Женщина ушла, а солдат принялся составлять лекарство. Прежде всего он достал меня из-под кровати и налил водой, потом задумался.
– Чего бы мне положить туда? – сказал он. – Стой, положу золы.
Он достал из печки золы и положил ее в меня, потом насыпал толченого кирпичу, квасцов, прибавил дегтю, выпросил у ламповщика керосину и тоже подлил туда, бросил кусок сахару, хотел уже закупорить меня, но вдруг остановился, достал из-под койки стеариновый огарок, наскоблил стеарину и тоже всыпал в меня.
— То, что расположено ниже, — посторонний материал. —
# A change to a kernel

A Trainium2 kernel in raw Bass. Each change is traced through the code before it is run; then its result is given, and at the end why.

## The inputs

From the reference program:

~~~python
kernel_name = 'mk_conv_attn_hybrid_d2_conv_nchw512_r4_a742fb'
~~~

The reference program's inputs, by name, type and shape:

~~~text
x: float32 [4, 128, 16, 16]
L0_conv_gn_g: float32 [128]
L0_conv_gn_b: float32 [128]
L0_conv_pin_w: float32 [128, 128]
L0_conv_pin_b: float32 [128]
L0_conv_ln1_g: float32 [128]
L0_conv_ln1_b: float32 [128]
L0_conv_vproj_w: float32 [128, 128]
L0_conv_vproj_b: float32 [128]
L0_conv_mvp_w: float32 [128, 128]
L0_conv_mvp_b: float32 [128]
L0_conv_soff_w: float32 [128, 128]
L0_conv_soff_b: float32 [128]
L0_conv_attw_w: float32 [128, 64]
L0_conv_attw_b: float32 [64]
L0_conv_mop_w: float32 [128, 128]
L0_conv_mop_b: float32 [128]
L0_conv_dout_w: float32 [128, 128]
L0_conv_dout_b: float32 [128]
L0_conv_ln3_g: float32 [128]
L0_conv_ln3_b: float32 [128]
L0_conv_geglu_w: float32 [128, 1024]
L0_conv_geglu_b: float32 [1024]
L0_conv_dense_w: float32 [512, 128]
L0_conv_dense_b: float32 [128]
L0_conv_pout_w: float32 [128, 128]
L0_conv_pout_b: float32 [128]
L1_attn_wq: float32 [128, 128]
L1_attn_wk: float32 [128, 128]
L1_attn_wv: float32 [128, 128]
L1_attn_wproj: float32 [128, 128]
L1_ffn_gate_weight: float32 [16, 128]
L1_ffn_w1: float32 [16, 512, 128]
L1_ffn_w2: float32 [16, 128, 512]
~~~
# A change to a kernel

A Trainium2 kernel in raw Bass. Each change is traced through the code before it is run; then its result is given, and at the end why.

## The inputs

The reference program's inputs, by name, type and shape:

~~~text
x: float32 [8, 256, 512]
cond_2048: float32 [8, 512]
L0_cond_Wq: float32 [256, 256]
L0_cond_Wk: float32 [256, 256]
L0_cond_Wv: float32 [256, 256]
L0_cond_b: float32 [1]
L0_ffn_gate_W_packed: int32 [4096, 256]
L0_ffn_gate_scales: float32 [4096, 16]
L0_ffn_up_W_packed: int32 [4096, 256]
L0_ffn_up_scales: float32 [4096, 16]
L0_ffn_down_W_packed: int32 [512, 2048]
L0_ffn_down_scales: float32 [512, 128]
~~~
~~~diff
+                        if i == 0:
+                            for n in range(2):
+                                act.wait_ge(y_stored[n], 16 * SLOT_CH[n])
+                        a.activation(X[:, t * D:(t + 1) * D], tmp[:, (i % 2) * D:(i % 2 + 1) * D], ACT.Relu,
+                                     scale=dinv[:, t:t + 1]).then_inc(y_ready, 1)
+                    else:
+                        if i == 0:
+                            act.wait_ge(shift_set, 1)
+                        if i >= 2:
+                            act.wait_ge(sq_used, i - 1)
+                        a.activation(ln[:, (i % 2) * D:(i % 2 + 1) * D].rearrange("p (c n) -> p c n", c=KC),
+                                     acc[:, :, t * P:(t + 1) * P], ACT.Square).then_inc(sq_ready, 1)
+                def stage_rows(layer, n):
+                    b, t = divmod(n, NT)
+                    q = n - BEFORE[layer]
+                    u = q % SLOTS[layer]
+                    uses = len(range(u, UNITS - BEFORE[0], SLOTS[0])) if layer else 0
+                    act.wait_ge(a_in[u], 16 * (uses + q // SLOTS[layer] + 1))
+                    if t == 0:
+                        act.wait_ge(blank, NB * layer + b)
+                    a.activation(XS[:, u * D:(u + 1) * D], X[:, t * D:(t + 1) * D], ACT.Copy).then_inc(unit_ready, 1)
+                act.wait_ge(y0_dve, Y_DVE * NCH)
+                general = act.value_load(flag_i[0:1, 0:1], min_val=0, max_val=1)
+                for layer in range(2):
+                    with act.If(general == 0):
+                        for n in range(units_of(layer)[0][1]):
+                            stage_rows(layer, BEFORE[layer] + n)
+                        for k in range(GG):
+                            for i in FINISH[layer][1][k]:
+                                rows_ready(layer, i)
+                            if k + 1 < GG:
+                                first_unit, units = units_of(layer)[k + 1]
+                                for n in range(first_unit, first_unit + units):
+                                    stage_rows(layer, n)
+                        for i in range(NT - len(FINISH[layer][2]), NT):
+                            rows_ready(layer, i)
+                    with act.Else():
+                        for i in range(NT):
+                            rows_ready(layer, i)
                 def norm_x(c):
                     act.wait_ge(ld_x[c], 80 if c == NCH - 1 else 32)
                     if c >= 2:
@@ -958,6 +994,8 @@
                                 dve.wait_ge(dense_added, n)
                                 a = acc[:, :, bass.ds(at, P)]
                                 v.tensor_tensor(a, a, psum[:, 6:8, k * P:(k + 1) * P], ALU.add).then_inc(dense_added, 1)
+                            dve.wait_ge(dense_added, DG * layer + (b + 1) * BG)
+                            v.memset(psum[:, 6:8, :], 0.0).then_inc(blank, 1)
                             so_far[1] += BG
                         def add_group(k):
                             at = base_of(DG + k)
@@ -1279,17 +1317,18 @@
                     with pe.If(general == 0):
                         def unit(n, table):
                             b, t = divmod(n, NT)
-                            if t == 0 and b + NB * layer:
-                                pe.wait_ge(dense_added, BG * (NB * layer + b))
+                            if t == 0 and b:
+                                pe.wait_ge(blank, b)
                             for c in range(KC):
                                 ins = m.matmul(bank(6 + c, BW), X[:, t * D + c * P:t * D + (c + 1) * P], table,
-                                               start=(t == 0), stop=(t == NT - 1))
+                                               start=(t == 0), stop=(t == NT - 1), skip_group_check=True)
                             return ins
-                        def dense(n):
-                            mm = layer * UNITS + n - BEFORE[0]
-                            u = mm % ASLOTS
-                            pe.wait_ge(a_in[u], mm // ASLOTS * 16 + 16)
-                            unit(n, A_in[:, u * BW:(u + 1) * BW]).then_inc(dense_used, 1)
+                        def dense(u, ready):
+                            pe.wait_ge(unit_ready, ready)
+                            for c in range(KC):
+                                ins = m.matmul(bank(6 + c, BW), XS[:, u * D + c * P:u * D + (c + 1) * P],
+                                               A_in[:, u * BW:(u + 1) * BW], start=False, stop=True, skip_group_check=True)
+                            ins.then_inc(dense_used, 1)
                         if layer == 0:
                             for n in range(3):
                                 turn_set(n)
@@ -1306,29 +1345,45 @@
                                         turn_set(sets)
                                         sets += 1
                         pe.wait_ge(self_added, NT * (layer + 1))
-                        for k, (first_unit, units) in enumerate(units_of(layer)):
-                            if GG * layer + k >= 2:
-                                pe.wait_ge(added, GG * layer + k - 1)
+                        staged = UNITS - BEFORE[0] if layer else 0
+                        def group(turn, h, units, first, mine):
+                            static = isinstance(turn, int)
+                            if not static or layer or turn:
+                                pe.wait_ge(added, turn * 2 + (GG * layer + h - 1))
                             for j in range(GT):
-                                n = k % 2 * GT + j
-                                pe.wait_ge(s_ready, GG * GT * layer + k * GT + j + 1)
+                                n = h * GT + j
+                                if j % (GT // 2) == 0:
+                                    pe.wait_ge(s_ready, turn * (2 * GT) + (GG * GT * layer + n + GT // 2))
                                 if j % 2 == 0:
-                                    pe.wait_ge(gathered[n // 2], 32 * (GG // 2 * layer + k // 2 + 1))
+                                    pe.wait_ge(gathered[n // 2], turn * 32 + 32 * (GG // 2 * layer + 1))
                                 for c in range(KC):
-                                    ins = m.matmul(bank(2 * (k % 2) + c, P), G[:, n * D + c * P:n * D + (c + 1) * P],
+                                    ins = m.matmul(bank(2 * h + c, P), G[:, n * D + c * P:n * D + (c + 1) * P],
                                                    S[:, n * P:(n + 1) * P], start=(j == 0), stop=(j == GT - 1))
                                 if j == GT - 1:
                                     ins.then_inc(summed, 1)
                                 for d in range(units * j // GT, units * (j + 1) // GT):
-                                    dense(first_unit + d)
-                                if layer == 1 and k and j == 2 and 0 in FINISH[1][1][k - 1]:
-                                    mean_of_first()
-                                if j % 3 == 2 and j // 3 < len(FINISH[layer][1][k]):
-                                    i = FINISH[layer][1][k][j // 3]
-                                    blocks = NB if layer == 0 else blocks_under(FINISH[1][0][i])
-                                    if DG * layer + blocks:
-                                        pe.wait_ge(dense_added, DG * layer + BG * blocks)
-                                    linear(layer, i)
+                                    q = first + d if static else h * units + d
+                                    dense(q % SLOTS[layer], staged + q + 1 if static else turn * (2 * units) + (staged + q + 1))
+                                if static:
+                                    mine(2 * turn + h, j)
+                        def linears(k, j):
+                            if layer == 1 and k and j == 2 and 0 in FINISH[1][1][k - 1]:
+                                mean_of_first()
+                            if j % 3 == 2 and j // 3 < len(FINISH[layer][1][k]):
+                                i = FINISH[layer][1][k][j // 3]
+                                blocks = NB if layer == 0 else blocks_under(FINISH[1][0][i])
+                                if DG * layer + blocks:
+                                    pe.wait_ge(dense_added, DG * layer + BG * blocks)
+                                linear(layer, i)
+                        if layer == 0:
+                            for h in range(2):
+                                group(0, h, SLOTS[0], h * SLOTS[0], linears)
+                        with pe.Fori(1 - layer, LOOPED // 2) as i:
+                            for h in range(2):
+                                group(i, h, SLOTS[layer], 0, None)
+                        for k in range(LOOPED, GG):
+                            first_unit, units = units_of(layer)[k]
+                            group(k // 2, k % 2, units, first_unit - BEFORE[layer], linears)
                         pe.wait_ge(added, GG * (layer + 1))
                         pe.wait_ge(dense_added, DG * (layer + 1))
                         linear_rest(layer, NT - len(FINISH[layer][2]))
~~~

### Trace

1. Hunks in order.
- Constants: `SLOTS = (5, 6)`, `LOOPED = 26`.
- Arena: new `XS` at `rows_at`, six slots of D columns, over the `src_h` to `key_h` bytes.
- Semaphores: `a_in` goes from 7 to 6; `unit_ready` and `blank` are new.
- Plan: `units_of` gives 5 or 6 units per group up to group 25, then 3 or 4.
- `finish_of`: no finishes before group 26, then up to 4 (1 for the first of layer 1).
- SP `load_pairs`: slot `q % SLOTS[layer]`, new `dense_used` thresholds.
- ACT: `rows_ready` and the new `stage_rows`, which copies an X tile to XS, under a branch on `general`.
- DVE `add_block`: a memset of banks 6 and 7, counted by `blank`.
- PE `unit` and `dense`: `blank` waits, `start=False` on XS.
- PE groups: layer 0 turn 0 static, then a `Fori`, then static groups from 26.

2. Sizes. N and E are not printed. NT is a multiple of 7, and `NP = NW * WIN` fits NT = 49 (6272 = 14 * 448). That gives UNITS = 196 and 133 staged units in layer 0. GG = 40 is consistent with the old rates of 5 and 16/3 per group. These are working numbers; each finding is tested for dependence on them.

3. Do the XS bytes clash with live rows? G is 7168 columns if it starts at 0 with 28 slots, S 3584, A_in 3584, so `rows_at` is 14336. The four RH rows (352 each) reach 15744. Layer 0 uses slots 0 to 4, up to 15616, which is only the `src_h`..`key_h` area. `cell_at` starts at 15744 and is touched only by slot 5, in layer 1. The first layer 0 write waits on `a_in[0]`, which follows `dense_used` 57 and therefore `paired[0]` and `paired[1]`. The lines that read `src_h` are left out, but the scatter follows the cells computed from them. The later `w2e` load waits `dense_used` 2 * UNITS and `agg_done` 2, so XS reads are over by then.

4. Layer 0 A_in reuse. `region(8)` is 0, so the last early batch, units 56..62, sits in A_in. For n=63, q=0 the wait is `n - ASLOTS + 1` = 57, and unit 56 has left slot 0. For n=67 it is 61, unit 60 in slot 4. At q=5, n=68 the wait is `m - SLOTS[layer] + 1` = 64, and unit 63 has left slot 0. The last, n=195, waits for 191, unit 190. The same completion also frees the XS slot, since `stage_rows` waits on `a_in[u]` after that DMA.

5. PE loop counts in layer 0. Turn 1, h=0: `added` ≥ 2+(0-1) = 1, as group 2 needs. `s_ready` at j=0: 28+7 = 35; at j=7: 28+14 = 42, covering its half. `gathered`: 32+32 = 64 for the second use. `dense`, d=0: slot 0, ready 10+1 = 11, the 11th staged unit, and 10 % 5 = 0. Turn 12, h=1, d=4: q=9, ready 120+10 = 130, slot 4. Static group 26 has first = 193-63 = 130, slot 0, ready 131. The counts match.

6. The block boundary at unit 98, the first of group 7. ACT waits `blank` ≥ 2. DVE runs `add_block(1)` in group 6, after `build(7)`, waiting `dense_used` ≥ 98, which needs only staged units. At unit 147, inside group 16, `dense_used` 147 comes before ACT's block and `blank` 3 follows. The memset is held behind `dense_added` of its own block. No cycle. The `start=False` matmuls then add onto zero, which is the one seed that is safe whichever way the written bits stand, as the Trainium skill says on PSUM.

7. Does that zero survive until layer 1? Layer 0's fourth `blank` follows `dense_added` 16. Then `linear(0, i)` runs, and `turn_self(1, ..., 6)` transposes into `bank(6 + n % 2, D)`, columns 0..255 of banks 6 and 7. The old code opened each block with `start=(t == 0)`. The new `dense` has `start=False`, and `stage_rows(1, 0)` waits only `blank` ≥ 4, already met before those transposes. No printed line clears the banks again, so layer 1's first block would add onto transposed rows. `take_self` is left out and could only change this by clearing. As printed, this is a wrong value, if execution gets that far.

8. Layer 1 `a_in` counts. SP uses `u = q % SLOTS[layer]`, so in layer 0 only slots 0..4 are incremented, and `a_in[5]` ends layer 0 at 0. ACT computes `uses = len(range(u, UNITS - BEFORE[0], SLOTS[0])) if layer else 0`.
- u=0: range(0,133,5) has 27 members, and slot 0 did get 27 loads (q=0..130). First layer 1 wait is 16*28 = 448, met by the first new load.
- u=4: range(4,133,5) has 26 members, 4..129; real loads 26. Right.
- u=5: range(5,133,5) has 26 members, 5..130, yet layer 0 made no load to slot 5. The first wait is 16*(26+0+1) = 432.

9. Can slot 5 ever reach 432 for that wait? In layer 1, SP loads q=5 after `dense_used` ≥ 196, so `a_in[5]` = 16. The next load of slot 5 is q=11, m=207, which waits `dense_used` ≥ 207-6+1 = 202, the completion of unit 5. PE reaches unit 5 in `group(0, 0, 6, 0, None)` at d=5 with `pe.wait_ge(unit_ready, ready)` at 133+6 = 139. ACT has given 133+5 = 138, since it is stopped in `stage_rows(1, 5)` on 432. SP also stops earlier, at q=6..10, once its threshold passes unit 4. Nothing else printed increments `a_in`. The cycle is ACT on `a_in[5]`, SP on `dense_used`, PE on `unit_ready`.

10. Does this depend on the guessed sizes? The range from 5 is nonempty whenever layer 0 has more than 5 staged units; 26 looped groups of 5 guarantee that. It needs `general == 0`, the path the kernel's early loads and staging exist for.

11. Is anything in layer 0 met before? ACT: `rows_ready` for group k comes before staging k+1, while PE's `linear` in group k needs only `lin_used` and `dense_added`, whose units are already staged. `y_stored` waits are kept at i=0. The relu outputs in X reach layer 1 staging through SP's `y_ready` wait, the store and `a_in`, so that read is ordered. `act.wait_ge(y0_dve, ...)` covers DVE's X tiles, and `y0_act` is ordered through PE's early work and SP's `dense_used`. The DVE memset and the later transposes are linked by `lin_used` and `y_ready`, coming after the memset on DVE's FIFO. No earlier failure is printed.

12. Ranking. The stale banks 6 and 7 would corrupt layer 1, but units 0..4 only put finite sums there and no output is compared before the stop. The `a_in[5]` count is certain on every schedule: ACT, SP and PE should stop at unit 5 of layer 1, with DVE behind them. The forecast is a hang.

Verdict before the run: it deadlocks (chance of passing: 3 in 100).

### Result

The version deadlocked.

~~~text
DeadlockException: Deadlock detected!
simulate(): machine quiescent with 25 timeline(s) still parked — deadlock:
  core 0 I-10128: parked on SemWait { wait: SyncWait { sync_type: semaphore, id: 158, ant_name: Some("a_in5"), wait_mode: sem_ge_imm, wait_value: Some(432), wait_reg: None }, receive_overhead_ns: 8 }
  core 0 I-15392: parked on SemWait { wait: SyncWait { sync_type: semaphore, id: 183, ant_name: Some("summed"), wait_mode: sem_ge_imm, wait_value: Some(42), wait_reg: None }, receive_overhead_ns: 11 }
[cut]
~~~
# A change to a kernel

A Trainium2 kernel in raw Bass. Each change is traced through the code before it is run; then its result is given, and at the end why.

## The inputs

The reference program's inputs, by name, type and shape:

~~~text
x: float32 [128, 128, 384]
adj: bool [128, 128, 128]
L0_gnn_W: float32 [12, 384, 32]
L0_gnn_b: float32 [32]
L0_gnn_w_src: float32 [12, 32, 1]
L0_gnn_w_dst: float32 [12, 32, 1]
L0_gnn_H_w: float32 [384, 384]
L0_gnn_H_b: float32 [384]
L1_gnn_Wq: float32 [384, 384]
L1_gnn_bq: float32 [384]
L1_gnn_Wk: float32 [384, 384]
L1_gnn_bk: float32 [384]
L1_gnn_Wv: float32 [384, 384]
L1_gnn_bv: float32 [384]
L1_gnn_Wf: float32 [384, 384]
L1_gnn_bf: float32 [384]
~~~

После всего этого я была закупорена и вечером отдана женщине с наказом поить этой смесью ее мужа каждый день на заре, а также подмешивать и к вину. Женщина отдала солдату три рубля, дала двугривенный на угощенье и бережно понесла меня к себе домой.
Муж ее лежал пьяный на кровати.
– Савельич, я тебе снадобьица принесла, полечить тебя хочу, – сказала ему жена.
– Немец снадобье-то дал?
– Нет, русский, простой солдатик. Капитана, сказывают, одного выпользовал да семерых купцов.
– Что ж, давай, только разбавь с водкой да прибавь маленько перечку.
Муж выпил.
– Фу, какая гадость! – проговорил он.
– Скусным-то, голубчик, не лечатся. А ты вот закуси булочкой.
В два дня столяр выпил все мое содержимое, но пить водку не бросил, а еще принялся за нее с пущей яростью. Откровенно сказать, я диву далась, как только мог он выпить эту гадость.
Как хорошая шампанская бутылка, я была выполоскана, и столяриха держала во мне сливки к кофию. В один прекрасный день она дала мальчишке-ученику гривенник и велела принести во мне из лавки сливок. Мальчишка исполнил приказ с точностью, но на обратном пути начал шалить, подбрасывая меня кверху, и, ловя, вдруг уронил.
Я упала на тротуар и превратилась в черепки. Содержимое мое разлилось. Мальчишка стоял надо мной и горько плакал. Вкруг его начала собираться толпа. Все судили-рядили. Какая-то баба обмакнула в лужу сливок палец и попробовала на язык, какой-то мужик счел за нужное помазать сливками свои сапоги.
– Эх, молоко-то разлили! – говорил кто-то.
– Чудесно, господа, коли ежели этим самым молоком от грозы пожар тушить. Водой ни в жизнь не зальешь.
Мальчишка продолжал плакать.
– Бить будут? Строг хозяин-то? – приставала к нему купчиха в ковровом платке и в двуличневой косынке на голове.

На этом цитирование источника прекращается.